Return only this: the line with "L2_attn_log_step: float32 [1]" and all the lines that follow it below, through the final one, exactly as they are.
Segment Open
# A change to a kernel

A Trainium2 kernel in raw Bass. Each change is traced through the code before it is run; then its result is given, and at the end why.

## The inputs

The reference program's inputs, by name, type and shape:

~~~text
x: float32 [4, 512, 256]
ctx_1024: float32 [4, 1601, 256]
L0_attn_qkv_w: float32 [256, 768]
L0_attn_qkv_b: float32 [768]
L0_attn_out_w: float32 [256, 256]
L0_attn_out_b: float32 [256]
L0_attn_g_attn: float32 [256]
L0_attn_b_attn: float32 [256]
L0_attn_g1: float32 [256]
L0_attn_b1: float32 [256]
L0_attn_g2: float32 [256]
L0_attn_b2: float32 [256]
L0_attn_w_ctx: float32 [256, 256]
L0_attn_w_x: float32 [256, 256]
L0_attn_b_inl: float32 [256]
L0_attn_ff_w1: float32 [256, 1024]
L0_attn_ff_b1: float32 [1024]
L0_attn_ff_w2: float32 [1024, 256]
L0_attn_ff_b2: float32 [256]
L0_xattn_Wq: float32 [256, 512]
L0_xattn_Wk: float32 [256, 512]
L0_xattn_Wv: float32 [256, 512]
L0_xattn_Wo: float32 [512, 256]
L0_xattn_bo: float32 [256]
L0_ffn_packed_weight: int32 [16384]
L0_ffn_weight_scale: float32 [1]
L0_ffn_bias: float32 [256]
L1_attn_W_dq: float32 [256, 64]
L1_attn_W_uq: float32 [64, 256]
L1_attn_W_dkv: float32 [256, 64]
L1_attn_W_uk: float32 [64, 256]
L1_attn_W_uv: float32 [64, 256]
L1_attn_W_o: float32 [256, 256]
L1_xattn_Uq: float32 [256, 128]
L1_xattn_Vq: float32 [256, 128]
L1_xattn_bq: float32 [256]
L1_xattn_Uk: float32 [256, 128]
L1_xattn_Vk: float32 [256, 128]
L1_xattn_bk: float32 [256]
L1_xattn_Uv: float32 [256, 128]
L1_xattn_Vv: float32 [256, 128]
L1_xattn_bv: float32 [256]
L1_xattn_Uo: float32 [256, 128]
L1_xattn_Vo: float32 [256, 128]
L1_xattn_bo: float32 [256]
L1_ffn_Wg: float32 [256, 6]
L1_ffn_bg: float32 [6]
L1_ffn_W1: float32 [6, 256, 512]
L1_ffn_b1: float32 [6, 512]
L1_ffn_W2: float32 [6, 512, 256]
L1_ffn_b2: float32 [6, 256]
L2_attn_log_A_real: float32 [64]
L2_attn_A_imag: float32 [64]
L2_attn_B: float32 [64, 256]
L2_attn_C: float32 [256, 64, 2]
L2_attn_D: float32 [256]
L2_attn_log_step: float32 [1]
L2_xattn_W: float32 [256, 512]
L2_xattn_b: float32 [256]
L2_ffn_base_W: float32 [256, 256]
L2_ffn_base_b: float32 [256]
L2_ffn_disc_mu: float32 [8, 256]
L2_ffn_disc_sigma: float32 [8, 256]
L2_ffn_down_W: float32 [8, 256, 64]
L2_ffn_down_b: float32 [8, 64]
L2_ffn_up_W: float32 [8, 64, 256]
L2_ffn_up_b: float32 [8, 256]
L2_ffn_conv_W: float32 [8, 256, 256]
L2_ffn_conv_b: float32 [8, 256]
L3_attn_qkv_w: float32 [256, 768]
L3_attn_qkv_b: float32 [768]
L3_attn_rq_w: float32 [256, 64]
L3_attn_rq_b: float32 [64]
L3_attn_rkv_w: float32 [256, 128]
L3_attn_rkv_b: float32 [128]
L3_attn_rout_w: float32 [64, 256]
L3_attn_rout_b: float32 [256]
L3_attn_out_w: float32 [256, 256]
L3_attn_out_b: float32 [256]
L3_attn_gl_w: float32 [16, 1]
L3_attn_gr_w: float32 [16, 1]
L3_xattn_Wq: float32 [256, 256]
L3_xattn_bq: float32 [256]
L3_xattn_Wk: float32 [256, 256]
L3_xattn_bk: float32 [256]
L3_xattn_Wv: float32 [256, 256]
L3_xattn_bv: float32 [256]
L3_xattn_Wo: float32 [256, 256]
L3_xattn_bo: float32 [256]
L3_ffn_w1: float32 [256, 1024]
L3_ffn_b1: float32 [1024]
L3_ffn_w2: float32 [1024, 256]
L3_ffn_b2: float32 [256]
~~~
Segment Closed
* **REPLY**:
L2_attn_log_step: float32 [1]
L2_xattn_W: float32 [256, 512]
L2_xattn_b: float32 [256]
L2_ffn_base_W: float32 [256, 256]
L2_ffn_base_b: float32 [256]
L2_ffn_disc_mu: float32 [8, 256]
L2_ffn_disc_sigma: float32 [8, 256]
L2_ffn_down_W: float32 [8, 256, 64]
L2_ffn_down_b: float32 [8, 64]
L2_ffn_up_W: float32 [8, 64, 256]
L2_ffn_up_b: float32 [8, 256]
L2_ffn_conv_W: float32 [8, 256, 256]
L2_ffn_conv_b: float32 [8, 256]
L3_attn_qkv_w: float32 [256, 768]
L3_attn_qkv_b: float32 [768]
L3_attn_rq_w: float32 [256, 64]
L3_attn_rq_b: float32 [64]
L3_attn_rkv_w: float32 [256, 128]
L3_attn_rkv_b: float32 [128]
L3_attn_rout_w: float32 [64, 256]
L3_attn_rout_b: float32 [256]
L3_attn_out_w: float32 [256, 256]
L3_attn_out_b: float32 [256]
L3_attn_gl_w: float32 [16, 1]
L3_attn_gr_w: float32 [16, 1]
L3_xattn_Wq: float32 [256, 256]
L3_xattn_bq: float32 [256]
L3_xattn_Wk: float32 [256, 256]
L3_xattn_bk: float32 [256]
L3_xattn_Wv: float32 [256, 256]
L3_xattn_bv: float32 [256]
L3_xattn_Wo: float32 [256, 256]
L3_xattn_bo: float32 [256]
L3_ffn_w1: float32 [256, 1024]
L3_ffn_b1: float32 [1024]
L3_ffn_w2: float32 [1024, 256]
L3_ffn_b2: float32 [256]
~~~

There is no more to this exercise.